Of the lines below, write out exactly those from the line with "two z1s: 7." through the line with "Low priority delays", both included, and skip the rest.
====== Exercise data ======
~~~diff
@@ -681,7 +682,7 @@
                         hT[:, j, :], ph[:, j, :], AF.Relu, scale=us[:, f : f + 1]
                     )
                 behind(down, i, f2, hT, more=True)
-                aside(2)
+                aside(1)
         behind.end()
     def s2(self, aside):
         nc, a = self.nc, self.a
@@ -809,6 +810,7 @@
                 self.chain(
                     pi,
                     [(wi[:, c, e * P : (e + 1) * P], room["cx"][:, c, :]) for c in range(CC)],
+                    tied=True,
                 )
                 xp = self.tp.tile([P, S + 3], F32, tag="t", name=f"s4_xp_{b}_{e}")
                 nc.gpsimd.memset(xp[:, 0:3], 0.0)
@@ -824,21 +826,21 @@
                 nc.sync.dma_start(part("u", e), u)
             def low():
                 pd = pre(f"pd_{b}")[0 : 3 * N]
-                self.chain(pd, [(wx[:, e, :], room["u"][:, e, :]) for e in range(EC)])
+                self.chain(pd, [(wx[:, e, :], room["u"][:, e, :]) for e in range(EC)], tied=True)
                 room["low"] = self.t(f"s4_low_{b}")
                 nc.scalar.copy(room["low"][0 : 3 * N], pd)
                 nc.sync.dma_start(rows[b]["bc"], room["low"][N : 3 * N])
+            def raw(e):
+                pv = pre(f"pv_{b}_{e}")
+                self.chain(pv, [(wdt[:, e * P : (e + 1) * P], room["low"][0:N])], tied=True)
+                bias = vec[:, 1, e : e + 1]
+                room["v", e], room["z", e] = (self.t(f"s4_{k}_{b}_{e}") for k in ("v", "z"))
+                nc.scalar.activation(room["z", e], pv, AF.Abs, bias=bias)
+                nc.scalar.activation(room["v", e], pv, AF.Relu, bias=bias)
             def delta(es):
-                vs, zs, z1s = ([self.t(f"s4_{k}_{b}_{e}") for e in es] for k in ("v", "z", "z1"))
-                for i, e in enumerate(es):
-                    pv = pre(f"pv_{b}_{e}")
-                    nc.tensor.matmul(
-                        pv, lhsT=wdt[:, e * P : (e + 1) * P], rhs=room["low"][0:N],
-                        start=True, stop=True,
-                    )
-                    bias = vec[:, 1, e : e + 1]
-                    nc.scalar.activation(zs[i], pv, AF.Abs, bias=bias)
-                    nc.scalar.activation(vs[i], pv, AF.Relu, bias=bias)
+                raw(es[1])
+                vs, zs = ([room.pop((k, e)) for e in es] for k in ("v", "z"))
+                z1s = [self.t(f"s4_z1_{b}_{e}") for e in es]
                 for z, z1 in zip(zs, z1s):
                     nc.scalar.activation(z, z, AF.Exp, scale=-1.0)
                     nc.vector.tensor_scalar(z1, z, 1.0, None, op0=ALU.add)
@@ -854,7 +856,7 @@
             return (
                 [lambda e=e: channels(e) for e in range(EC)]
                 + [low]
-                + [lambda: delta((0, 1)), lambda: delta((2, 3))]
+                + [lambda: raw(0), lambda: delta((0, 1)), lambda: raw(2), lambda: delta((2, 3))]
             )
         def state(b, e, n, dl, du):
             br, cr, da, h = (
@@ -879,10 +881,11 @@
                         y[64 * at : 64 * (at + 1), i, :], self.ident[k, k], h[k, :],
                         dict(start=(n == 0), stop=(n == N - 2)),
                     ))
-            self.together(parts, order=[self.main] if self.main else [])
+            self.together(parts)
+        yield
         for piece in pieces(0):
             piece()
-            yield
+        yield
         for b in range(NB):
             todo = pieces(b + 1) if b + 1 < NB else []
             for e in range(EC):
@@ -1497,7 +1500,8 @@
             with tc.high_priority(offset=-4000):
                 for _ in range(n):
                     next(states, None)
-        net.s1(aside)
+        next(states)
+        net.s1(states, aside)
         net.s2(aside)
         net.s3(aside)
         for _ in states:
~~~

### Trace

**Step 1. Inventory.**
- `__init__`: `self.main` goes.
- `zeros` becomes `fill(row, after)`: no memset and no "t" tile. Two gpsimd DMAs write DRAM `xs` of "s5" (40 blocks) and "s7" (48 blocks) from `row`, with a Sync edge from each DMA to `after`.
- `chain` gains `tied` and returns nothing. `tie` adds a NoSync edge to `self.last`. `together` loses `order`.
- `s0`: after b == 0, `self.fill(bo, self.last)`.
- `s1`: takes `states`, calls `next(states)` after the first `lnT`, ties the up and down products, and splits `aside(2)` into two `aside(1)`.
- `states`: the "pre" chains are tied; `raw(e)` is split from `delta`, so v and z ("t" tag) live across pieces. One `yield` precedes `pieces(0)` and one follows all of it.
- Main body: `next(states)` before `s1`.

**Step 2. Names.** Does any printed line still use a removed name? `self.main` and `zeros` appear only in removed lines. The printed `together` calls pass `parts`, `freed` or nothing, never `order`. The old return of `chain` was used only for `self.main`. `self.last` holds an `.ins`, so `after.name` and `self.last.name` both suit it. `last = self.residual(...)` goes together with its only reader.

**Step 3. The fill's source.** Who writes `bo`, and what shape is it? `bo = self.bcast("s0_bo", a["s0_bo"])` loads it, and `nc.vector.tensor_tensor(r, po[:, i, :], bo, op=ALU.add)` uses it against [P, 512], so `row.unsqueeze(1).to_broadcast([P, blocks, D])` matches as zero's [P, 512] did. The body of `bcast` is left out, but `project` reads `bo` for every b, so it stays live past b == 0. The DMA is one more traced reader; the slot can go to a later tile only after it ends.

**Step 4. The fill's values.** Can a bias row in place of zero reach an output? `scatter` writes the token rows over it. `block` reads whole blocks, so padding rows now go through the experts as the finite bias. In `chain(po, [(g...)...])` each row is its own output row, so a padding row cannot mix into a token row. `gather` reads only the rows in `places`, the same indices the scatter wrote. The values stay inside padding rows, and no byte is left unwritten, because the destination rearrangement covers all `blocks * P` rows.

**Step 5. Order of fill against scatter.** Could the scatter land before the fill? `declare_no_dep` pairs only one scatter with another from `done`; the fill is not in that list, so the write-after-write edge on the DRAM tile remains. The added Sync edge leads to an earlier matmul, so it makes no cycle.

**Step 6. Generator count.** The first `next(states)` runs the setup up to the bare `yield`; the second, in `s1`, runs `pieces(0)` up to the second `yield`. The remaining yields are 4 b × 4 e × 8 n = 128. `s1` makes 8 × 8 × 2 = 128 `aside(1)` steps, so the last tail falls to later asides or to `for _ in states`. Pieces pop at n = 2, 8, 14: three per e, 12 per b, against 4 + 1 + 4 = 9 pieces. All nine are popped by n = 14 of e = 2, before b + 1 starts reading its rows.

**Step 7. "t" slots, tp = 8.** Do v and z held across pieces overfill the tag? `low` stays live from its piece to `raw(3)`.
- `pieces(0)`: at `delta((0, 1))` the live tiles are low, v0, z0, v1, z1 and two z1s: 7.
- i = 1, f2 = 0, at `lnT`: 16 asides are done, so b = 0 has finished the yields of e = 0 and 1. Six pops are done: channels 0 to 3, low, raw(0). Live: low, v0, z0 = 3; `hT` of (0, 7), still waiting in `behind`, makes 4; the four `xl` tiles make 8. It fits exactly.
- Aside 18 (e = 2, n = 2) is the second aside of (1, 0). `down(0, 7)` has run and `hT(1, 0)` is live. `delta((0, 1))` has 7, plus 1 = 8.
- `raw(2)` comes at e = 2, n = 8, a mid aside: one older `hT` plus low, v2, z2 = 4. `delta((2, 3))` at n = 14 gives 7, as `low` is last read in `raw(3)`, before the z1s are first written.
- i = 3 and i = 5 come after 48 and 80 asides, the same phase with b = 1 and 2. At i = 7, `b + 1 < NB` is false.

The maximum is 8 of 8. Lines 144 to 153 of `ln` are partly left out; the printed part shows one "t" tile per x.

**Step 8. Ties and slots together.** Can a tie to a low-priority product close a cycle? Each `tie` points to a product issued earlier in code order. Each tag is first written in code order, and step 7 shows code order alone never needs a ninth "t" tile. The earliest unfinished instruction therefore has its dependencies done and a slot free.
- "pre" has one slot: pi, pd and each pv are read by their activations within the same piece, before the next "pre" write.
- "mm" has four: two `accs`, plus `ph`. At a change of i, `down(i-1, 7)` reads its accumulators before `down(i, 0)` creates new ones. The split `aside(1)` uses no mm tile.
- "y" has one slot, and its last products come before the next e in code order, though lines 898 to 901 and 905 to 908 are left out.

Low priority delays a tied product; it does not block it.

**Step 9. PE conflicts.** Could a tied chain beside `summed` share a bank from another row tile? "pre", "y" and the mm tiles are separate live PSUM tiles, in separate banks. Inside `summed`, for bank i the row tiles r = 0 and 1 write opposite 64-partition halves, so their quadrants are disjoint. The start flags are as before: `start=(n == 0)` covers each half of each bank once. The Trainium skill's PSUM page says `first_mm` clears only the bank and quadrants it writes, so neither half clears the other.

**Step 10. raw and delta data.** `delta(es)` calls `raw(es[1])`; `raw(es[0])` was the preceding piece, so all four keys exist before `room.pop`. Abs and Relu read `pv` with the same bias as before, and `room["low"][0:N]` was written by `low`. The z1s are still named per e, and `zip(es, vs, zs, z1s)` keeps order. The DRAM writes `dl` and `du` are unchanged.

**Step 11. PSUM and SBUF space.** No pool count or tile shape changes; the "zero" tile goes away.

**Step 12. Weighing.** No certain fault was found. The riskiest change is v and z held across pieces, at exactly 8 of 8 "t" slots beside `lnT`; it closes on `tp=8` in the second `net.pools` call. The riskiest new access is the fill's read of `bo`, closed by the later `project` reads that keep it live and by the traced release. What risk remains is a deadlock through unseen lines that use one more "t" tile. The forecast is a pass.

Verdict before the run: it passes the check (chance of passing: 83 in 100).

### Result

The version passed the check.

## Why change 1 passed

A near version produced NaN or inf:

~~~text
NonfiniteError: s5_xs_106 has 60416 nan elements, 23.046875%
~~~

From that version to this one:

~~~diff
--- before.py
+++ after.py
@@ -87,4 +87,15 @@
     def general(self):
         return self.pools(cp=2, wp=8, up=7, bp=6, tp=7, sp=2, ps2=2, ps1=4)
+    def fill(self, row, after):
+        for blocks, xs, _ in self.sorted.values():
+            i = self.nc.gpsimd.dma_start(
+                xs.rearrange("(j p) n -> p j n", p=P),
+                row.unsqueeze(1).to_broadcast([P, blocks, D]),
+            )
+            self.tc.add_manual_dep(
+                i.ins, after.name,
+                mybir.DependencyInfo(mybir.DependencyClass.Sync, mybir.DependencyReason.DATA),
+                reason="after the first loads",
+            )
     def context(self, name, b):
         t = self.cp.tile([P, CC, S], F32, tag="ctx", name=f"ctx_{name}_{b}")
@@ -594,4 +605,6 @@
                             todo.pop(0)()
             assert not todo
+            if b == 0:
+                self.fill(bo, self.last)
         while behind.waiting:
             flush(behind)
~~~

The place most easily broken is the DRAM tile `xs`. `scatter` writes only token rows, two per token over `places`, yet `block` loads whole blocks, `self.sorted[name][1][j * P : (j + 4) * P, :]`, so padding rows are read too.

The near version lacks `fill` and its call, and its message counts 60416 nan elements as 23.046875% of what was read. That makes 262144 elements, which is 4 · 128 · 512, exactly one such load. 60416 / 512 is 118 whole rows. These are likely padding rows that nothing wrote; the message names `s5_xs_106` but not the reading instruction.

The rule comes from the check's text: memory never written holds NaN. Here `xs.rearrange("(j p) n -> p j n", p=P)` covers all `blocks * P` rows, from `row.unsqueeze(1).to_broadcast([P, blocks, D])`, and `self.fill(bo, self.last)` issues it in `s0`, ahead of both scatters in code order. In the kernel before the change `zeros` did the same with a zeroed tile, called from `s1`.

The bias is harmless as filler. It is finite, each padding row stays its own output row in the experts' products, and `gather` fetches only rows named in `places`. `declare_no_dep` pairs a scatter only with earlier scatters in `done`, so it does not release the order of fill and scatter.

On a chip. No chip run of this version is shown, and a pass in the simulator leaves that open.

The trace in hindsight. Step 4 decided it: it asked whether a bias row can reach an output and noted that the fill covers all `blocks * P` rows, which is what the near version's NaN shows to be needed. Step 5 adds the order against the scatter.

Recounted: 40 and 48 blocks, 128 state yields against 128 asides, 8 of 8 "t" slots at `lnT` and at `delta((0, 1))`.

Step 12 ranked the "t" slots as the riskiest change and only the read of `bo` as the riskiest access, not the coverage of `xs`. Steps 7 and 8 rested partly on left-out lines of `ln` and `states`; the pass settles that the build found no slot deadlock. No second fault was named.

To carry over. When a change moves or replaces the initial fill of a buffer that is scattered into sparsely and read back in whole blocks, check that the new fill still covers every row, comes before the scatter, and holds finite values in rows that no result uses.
======
Written solution:
- `pieces(0)`: at `delta((0, 1))` the live tiles are low, v0, z0, v1, z1 and two z1s: 7.
- i = 1, f2 = 0, at `lnT`: 16 asides are done, so b = 0 has finished the yields of e = 0 and 1. Six pops are done: channels 0 to 3, low, raw(0). Live: low, v0, z0 = 3; `hT` of (0, 7), still waiting in `behind`, makes 4; the four `xl` tiles make 8. It fits exactly.
- Aside 18 (e = 2, n = 2) is the second aside of (1, 0). `down(0, 7)` has run and `hT(1, 0)` is live. `delta((0, 1))` has 7, plus 1 = 8.
- `raw(2)` comes at e = 2, n = 8, a mid aside: one older `hT` plus low, v2, z2 = 4. `delta((2, 3))` at n = 14 gives 7, as `low` is last read in `raw(3)`, before the z1s are first written.
- i = 3 and i = 5 come after 48 and 80 asides, the same phase with b = 1 and 2. At i = 7, `b + 1 < NB` is false.

The maximum is 8 of 8. Lines 144 to 153 of `ln` are partly left out; the printed part shows one "t" tile per x.

**Step 8. Ties and slots together.** Can a tie to a low-priority product close a cycle? Each `tie` points to a product issued earlier in code order. Each tag is first written in code order, and step 7 shows code order alone never needs a ninth "t" tile. The earliest unfinished instruction therefore has its dependencies done and a slot free.
- "pre" has one slot: pi, pd and each pv are read by their activations within the same piece, before the next "pre" write.
- "mm" has four: two `accs`, plus `ph`. At a change of i, `down(i-1, 7)` reads its accumulators before `down(i, 0)` creates new ones. The split `aside(1)` uses no mm tile.
- "y" has one slot, and its last products come before the next e in code order, though lines 898 to 901 and 905 to 908 are left out.

Low priority delays a tied product; it does not block it.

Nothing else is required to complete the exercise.